Dos 233 ministros e conselheiros de contas do país, mais de 80% provêm de cargos políticos
13 de Junho de 2017 – 15h55
João Pedro Accioly e Teresa Melo

O afastamento de seis dos sete conselheiros do TCE/RJ e a investigação de quatro dos nove ministros do TCU recolocou na agenda a discussão sobre a forma de nomeação dos membros das cortes de contas – órgão referido por José Vicente de Mendonça, em nossa coluna inaugural, como “o maior regulador brasileiro”.

Graças a seu quadro de apoio, recursos e ao modo como decidem, os tribunais de contas reúnem capacidades ímpares para fiscalizações. No entanto, a atuação das cortes encontra óbice quase invencível em matérias de grande impacto político ou econômico. A dificuldade decorre, em grande medida, do modo como os ministros ou conselheiros são escolhidos.

É que, como a Constituição delega a escolha de dois terços dos membros dos tribunais de contas ao parlamento, os indicados nem sempre possuem currículos aceitáveis. Além disso, é frequente que os escolhidos mantenham laços com congressistas, partidos e governos. De acordo com estudo da Transparência Brasil, dos 233 ministros e conselheiros de contas do país, mais de 80% provêm de cargos políticos (107 deles eram deputados estaduais) e 31% são parentes de outros mandatários.
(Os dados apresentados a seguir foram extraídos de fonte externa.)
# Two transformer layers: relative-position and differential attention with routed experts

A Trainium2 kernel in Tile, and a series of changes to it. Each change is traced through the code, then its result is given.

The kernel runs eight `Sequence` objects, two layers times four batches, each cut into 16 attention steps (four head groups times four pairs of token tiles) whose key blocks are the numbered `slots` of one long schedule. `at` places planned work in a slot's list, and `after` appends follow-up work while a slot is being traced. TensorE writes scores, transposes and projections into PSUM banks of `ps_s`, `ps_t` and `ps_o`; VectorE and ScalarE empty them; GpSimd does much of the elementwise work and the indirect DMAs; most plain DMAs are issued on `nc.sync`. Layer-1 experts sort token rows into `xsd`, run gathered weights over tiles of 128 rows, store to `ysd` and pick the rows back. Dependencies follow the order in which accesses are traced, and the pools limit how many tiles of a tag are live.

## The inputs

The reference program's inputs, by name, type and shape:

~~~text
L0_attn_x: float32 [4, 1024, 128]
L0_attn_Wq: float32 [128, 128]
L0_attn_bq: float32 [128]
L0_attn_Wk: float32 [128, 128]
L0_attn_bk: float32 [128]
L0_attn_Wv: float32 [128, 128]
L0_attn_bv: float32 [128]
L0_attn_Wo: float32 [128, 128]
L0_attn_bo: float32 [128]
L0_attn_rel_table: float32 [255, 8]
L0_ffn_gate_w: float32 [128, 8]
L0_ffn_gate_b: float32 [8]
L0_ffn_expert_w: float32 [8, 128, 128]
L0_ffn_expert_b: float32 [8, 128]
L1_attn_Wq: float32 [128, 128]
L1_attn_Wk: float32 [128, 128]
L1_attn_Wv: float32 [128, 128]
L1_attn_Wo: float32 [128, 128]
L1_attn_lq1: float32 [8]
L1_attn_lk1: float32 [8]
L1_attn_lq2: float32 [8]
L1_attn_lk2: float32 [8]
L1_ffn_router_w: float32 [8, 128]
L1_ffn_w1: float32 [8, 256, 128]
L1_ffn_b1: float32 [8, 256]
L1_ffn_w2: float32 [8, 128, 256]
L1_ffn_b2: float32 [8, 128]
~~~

O formato não é adequado. Se respondem pela tutela da economia e legalidade das despesas públicas, os tribunais de contas não devem ser compostos por pessoas livremente escolhidas pelas maiorias legislativas de ocasião ou pela Administração cujas ações irão controlar.

A solução definitiva do problema passa pela reforma da Constituição. Há várias alternativas possíveis, algumas em tramitação perante o Congresso (como a PEC 329/2013). O ideal seria priorizar a nomeação de procuradores de contas, auditores e conselheiros substitutos – todos servidores de carreira, nomeados após aprovação em concurso.
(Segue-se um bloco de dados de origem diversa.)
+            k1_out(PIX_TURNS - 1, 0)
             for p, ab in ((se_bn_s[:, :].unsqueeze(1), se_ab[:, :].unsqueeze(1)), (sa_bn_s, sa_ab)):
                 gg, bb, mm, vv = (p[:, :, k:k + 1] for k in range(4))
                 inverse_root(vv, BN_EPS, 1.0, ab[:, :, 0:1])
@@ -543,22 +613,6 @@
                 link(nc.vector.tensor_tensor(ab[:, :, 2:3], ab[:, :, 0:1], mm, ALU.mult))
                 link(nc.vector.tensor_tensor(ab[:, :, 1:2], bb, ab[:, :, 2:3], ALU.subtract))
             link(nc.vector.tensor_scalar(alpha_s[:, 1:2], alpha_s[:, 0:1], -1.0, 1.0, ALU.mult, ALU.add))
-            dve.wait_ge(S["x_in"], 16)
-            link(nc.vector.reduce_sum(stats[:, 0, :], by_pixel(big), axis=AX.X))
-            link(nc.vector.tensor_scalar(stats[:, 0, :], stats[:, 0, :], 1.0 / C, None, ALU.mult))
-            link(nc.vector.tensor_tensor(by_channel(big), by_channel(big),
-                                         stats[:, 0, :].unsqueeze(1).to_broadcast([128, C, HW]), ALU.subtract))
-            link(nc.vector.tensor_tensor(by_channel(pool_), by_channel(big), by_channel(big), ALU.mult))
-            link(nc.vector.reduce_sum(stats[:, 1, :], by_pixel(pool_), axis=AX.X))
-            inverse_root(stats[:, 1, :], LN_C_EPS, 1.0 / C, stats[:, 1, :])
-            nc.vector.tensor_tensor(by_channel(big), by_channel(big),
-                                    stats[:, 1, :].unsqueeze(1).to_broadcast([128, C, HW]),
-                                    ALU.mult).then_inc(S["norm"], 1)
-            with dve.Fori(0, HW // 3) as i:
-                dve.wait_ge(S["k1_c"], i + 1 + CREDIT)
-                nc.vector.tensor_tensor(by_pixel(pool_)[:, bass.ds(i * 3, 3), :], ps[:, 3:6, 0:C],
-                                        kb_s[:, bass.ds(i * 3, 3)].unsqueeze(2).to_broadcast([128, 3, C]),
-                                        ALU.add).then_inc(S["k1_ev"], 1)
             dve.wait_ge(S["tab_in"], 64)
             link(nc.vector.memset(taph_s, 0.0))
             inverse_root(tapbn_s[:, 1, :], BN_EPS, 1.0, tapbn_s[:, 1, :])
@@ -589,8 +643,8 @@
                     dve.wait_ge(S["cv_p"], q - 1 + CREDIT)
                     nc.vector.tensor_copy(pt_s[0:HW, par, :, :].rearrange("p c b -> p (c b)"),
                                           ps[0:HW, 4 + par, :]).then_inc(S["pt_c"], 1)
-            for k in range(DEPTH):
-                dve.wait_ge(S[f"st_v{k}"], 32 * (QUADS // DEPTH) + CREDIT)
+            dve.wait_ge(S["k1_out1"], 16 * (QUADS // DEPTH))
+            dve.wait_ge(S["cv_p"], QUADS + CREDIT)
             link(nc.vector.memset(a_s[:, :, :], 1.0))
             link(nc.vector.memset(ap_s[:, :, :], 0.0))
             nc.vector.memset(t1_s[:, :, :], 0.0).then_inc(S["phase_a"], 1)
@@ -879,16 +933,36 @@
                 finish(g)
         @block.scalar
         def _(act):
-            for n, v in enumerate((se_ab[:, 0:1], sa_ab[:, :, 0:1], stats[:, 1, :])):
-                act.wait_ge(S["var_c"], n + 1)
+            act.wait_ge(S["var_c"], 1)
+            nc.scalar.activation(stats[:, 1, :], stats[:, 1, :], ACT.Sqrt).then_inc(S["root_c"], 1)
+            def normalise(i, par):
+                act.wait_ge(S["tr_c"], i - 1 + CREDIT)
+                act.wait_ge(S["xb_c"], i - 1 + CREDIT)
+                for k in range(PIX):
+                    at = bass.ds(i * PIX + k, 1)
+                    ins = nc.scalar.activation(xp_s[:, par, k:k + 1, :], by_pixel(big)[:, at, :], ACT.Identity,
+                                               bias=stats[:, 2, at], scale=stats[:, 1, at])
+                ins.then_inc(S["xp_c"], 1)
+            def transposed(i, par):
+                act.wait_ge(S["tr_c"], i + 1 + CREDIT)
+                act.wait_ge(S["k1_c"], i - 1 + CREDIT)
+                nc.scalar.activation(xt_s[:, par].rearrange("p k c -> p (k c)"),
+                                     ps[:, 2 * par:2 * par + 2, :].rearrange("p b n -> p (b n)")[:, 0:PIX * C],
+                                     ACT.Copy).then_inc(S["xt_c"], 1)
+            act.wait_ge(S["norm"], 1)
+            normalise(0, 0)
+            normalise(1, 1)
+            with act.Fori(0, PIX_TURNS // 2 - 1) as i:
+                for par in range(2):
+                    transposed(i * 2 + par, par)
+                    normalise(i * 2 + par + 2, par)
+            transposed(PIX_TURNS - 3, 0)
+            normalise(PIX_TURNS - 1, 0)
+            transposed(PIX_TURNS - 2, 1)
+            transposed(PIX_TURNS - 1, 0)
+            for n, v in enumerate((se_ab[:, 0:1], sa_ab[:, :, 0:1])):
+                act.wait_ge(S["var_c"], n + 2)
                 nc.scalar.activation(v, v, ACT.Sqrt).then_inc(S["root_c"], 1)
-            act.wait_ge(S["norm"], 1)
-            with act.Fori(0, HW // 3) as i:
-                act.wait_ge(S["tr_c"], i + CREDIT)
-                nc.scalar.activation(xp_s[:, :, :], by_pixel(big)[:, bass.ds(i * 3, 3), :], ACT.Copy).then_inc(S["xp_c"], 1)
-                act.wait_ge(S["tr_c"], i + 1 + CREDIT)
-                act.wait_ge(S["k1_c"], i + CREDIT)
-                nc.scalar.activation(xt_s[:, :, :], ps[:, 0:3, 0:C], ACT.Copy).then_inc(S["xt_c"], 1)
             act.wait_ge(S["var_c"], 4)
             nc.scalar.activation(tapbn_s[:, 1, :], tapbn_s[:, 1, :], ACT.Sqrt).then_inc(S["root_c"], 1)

Mas não é só. A gravidade da situação requer resposta imediata. O Judiciário precisa, com natural parcimônia, controlar os requisitos constitucionais para nomeação de ministros e conselheiros. Para a investidura no cargo, a Constituição exige, além de requisitos de fácil verificação (possuir 35 anos de idade e dez de experiência profissional), outros menos objetivos, como “idoneidade moral”, “reputação ilibada” e “notórios conhecimentos jurídicos, contábeis, econômicos e financeiros ou de administração pública”.

Conceitos jurídicos indeterminados não são palavras vazias. Qualquer ato do Poder Público pode e deve ser controlado, especialmente quando haja requisitos constitucionais específicos para o seu exercício. É preciso superar o dogma, sem fundamento constitucional, de que os “atos políticos” não podem ser controlados pelo Judiciário.

O que varia é a intensidade do controle. No caso das nomeações para tribunais de contas, devem-se preservar as escolhas razoáveis dos legisladores e chefes do Executivo. Na incerteza, os juízes devem adotar postura autocontida, sendo deferentes à escolha administrativa.

Há hipóteses, contudo, em que o descumprimento da Constituição é evidente e, portanto, precisa ser reconhecido. Segundo o citado estudo da Transparência Brasil, 23% dos conselheiros de contas brasileiros são processados penalmente ou por improbidade administrativa. Além disso, boa parte deles sequer possui ensino superior ou, então, é graduada em área estranha à função que desempenham (odontologia, medicina veterinária, pedagogia, serviço social, arquivologia, geologia, zootecnia etc.).

Poucas ações são propostas para impugnar nomeações a tribunais de contas e, nas vezes em que isso ocorre, costumam ser negadas por suposta “impossibilidade jurídica do pedido” (vide o MS nº 0016541-84.2015.8.19.0000, TJ/RJ, DJe 13/05/2015). A nosso ver, “juridicamente impossível” é permitir que pessoas que não observam os requisitos constitucionais tornem-se membros de cortes de contas.

Sem a modificação da forma de nomeação e o controle judicial dos requisitos de investidura, os tribunais de contas continuarão impossibilitados de exercer inteiramente a contento as missões que lhes foram confiadas pela Constituição. Se é esperar demais que o Congresso legisle contra si, que o Judiciário dê o primeiro passo.

João Pedro Accioly – Advogado e mestrando em direito público pela UERJ

Teresa Melo – Procuradora federal e mestranda em direito público pela UERJ.